The hedge fund is pursuing a full sweep of the boardroom at the Web portal with a smaller stake than at past targets - 1.7pc - giving it less clout with less money on the line than some other Yahoo investors. Starboard is also taking aim at a more responsive management team than it has historically toppled, potentially making the idea that Yahoo needs new leadership a tougher sell.
To win, Starboard chief executive officer Jeffrey Smith must convince shareholders he has a compelling plan that Yahoo CEO Marissa Mayer and the current regime can't execute. The bid to oust the board comes even after the company acceded to some of the vacillating investor demands and put almost everything on the table, from spinning off its valuable stakes in Asian Internet companies to selling its main Web businesses.
"They're going to have to get specific, and it's hard as an outsider to really get specific - and know how you're really going to solve these problems," said Stephen Diamond, who teaches business law at Santa Clara University in California. "Can they come across credibly to the institutional investors and to the proxy advisory firms?"
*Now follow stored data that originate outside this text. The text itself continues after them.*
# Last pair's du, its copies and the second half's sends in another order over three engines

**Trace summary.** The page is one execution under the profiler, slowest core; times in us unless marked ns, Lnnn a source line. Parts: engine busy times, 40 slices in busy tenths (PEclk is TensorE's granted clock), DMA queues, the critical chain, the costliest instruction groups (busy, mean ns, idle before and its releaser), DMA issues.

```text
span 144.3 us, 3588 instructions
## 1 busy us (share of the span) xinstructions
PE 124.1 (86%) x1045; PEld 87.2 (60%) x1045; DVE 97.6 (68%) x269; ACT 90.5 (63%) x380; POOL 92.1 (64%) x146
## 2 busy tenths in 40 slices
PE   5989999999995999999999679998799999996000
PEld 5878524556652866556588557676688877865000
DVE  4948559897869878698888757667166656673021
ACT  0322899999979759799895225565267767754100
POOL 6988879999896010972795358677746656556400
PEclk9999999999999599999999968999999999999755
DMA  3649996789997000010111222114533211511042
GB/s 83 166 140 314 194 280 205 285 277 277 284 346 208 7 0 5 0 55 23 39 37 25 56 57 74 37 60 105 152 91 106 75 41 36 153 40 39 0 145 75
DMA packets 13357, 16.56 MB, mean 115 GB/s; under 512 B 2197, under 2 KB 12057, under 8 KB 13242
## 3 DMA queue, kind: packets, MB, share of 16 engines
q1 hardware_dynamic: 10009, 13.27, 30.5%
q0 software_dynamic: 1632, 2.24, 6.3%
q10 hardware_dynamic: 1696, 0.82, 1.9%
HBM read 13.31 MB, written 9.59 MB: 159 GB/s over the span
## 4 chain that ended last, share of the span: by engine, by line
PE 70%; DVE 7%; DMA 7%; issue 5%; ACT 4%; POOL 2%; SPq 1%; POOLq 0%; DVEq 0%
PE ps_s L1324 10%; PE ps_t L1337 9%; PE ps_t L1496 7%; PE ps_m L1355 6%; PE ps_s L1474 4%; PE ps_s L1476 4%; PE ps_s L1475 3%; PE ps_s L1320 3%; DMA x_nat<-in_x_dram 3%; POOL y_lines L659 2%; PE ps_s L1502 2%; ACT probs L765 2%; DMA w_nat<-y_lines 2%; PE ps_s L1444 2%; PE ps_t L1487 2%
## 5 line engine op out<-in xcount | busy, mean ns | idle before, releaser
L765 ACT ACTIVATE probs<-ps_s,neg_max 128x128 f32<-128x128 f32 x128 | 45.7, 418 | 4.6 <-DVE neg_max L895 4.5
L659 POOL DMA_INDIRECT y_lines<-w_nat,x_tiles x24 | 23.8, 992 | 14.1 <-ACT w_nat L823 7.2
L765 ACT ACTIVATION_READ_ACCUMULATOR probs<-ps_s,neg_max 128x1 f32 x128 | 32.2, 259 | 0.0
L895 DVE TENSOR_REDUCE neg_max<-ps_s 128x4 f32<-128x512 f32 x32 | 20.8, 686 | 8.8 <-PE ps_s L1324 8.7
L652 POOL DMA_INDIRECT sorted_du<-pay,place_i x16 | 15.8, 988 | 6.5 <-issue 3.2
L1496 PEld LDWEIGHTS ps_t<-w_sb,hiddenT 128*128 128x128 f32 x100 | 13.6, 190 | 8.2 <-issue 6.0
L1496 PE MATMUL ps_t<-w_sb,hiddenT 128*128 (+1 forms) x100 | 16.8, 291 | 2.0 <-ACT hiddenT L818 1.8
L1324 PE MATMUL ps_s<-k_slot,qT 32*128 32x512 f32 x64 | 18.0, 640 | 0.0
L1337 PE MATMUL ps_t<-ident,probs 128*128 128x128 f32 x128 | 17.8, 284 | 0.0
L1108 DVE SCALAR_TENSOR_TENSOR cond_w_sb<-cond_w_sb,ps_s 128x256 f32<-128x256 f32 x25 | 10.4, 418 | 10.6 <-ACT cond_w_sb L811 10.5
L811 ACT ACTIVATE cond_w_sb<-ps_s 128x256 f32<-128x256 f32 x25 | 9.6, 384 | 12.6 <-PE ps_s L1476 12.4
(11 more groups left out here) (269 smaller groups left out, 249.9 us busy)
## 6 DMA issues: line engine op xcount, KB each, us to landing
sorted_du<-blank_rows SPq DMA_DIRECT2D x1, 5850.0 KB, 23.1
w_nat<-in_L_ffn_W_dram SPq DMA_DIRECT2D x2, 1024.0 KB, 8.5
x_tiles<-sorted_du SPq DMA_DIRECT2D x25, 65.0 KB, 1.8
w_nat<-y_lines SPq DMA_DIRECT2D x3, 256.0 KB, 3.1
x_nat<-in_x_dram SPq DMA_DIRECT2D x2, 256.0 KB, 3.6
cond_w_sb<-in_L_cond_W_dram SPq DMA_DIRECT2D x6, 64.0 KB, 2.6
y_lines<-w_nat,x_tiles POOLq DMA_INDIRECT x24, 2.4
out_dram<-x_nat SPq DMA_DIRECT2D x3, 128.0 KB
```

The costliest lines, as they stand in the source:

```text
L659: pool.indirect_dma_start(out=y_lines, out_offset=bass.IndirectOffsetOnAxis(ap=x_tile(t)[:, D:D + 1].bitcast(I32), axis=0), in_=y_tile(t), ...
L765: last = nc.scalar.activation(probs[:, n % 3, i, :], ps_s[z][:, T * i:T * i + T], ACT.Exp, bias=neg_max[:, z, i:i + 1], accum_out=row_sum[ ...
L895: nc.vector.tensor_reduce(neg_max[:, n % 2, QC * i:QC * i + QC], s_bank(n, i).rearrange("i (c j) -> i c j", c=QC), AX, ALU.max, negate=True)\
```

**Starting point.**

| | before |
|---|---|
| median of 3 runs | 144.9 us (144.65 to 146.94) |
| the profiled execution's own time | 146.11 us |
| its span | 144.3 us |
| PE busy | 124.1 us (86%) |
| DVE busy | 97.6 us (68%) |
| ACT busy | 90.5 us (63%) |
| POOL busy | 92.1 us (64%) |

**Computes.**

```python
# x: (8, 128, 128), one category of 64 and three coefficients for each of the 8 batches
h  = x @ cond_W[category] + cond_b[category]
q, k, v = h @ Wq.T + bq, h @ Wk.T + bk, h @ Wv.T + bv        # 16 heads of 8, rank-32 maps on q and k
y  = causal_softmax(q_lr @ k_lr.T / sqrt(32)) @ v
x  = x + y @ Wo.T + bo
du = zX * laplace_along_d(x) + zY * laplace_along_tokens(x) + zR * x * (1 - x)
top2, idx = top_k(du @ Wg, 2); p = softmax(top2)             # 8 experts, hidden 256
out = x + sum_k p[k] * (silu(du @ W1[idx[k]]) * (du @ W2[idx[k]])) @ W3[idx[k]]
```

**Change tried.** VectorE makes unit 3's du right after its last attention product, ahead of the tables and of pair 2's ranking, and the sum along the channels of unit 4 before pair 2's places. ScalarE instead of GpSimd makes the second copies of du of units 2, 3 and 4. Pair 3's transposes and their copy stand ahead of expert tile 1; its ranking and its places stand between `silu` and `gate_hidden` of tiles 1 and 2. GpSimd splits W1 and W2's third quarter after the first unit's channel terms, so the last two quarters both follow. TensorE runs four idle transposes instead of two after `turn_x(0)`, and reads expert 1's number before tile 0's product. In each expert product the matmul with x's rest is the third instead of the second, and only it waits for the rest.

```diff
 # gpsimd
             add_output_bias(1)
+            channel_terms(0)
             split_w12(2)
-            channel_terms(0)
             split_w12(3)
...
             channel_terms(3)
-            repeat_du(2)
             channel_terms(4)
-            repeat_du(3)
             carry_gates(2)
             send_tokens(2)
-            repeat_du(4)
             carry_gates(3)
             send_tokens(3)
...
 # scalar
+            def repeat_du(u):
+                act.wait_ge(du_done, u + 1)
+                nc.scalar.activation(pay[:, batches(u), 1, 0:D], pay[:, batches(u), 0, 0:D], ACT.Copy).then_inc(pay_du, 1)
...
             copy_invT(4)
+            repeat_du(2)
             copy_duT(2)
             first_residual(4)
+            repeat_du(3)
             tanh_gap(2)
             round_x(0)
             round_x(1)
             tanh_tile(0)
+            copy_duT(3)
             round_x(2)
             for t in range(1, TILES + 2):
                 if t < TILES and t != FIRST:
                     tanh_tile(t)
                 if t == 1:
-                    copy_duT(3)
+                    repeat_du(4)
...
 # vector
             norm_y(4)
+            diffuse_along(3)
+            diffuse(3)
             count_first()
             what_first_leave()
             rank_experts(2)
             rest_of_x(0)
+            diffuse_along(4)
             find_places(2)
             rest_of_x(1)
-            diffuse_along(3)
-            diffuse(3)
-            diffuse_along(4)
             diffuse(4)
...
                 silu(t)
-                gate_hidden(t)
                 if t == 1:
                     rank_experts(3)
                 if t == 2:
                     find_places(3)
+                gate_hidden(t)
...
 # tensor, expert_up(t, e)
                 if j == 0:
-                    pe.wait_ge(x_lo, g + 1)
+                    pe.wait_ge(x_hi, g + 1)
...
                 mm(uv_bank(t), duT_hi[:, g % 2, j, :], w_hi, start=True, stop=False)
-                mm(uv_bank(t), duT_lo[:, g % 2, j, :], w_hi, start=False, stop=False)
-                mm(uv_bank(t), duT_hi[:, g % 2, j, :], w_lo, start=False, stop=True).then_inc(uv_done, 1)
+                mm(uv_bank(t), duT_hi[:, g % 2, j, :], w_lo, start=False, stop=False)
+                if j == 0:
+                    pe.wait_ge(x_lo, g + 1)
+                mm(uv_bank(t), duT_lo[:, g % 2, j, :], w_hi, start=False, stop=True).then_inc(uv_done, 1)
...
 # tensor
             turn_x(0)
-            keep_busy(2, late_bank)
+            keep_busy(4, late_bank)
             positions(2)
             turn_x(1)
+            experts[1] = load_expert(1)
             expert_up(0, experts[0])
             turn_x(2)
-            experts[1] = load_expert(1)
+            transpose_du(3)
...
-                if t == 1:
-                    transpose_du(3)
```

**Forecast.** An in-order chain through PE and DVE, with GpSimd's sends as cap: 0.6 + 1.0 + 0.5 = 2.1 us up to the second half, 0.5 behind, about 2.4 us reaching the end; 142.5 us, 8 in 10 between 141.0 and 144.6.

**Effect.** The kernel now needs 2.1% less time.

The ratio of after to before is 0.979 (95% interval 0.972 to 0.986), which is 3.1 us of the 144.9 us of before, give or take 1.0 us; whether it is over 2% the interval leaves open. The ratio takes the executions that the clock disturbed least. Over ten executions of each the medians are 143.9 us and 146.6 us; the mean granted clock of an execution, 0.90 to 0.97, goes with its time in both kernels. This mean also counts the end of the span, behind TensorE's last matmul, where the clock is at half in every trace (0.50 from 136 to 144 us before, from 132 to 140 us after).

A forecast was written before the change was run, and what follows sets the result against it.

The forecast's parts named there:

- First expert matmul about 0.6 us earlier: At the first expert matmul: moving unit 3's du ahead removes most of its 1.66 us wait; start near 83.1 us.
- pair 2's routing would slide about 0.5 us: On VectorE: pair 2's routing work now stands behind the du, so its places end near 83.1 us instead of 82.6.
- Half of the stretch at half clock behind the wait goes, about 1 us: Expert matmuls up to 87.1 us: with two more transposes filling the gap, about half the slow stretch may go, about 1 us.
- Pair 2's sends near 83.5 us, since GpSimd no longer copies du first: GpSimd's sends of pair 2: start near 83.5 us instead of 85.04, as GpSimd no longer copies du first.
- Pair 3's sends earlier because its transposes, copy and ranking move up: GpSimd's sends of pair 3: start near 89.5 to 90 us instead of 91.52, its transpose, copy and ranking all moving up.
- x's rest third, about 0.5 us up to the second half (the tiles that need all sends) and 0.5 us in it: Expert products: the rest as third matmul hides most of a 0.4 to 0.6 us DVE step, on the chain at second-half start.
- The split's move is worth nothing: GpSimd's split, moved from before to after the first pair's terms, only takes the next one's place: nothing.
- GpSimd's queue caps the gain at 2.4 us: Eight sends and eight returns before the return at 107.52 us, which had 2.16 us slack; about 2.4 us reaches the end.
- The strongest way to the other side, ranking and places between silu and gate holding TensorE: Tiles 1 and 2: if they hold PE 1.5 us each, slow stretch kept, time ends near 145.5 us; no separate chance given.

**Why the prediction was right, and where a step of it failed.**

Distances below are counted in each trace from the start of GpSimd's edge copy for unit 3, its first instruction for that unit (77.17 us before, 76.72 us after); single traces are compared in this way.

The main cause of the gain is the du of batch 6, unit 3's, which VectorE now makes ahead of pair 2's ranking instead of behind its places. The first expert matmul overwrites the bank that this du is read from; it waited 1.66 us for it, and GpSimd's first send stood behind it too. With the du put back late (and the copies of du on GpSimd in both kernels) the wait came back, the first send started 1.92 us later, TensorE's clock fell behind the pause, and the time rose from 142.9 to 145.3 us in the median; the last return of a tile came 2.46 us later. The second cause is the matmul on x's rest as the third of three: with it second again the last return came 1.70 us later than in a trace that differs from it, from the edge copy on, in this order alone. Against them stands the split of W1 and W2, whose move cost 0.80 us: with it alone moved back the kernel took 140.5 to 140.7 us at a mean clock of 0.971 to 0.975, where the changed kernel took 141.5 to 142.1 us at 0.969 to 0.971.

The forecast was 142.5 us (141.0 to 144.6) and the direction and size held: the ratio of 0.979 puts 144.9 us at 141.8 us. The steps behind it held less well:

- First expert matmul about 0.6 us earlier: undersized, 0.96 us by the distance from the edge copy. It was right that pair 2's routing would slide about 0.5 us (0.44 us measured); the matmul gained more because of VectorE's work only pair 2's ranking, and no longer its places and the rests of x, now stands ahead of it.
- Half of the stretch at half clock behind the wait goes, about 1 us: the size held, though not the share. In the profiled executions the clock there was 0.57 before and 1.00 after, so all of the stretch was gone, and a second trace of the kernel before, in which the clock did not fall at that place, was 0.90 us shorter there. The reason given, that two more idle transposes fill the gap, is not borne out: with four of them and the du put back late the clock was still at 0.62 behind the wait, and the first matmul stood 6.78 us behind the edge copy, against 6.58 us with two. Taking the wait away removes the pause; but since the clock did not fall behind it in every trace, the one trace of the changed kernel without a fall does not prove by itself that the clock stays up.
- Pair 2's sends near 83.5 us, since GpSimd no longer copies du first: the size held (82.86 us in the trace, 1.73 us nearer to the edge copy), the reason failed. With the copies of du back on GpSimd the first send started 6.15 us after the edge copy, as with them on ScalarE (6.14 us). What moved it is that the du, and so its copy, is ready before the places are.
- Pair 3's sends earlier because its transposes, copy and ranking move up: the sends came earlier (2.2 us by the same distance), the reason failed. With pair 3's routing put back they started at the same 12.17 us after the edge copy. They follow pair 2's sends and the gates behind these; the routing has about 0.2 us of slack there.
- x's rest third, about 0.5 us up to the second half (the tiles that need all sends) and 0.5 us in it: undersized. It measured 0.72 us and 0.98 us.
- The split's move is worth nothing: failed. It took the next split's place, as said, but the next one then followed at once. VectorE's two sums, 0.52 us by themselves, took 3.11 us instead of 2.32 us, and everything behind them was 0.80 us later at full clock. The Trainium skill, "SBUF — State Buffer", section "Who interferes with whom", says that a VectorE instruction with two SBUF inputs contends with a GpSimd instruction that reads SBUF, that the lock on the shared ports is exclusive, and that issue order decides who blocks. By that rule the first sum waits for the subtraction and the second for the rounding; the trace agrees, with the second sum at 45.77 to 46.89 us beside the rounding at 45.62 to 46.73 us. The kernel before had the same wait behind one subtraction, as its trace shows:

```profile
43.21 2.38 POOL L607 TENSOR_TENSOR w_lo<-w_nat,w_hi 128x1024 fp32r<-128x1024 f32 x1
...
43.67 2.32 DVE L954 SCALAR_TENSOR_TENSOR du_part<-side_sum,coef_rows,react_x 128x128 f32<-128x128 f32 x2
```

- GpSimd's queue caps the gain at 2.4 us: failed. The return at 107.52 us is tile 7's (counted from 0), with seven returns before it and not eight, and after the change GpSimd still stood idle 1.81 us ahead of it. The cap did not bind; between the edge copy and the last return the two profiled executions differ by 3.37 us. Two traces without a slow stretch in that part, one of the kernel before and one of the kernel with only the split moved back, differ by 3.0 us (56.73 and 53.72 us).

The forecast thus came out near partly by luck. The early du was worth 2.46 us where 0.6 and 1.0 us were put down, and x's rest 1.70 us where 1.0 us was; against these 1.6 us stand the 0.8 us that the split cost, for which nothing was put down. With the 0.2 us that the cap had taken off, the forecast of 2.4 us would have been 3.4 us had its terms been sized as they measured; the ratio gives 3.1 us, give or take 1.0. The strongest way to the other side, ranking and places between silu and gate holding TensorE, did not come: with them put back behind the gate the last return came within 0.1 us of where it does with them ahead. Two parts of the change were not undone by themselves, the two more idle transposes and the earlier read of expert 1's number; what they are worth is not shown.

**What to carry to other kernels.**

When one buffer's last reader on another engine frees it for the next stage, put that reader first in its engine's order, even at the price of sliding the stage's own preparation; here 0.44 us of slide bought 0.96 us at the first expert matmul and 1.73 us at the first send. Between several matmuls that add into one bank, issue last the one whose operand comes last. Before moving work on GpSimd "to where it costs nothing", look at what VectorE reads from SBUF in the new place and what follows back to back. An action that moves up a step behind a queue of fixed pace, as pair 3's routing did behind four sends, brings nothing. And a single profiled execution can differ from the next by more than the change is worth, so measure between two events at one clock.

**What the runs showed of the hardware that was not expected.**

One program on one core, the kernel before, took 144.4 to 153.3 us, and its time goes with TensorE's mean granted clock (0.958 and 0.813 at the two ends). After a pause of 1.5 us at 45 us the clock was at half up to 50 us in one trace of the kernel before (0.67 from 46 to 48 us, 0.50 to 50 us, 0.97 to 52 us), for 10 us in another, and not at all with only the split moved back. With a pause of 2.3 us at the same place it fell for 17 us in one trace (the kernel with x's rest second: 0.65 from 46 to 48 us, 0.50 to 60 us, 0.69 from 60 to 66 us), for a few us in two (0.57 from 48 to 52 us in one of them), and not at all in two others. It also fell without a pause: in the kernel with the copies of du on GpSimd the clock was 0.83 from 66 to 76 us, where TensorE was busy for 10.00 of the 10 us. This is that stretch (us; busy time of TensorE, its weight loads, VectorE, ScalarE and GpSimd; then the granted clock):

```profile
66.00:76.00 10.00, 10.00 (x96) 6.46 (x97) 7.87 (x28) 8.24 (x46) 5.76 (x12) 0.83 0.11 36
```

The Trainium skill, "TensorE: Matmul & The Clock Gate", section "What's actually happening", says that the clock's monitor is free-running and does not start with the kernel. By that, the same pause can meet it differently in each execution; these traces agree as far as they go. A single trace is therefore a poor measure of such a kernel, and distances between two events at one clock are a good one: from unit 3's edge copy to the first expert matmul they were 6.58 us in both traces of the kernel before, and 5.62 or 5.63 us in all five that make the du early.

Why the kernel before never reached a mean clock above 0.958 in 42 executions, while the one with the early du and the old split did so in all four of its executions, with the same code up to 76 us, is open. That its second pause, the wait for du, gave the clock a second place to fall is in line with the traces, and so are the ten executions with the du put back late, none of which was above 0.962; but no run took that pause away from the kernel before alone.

After publicly lambasting Yahoo for 18 months and shifting its own demands - to sell Yahoo rather than spin off its stake in Chinese e-commerce giant Alibaba Group Holding - Starboard last week deployed an activist's boldest tool: seeking to replace an entire board.
Mayer, who for more than three years has been working to reignite sales growth by wooing advertisers and Web users with new products and content, in December yielded to the pressure from Starboard and other investors, cancelling Yahoo's plan to spin off its stake in Alibaba, and said the company was considering other strategic options.
That wasn't enough for Smith. The Yahoo board has failed to deliver results, he wrote in a letter to fellow shareholders last week, adding that Starboard's nominees can bolster credibility.
He said the current board can't be trusted to weigh the options that will best serve investors, and it's important for the activist to be involved to ensure a "full and fair sale process", according to the letter.
Still, some analysts questioned whether a whole new board is needed now that Yahoo is on the path that Starboard and other activists have demanded. Yahoo itself has tried to show it is serious about the process of looking at strategic options - drawing interest from private equity firms and companies in telecommunications and other industries.
Earlier this month, chief financial officer Ken Goldman said the board committee working on a possible sale of the core operations is "more active than anyone can possibly believe".
Mayer has also tried to step up her turnaround plan with a new focus on efficiency, and early last month said she would cut about 15pc of staff and shut some of the Web portal's properties. Yahoo installed two new board members - both with experience helping sell companies - earlier this month.
The current directors' fight to keep their seats could be a big distraction while the company weighs potential bids and other outcomes. Yahoo declined to comment, and Starboard didn't immediately respond to requests for comment.
"We were surprised that Starboard does not want a simple majority of the board seats, it wants all of the board seats,"
analysts at Mizuho Securities USA wrote in a note last week after the announcement. "This is gearing up to be an epic proxy fight, and we believe that this will create a significant overhang on Yahoo shares."
Being aggressive is part of Starboard's playbook. The firm has undertaken at least 33 activist campaigns at mostly small-cap companies since March 2011, when the hedge fund was created through a spinoff from Cowen Group's Ramius LLC.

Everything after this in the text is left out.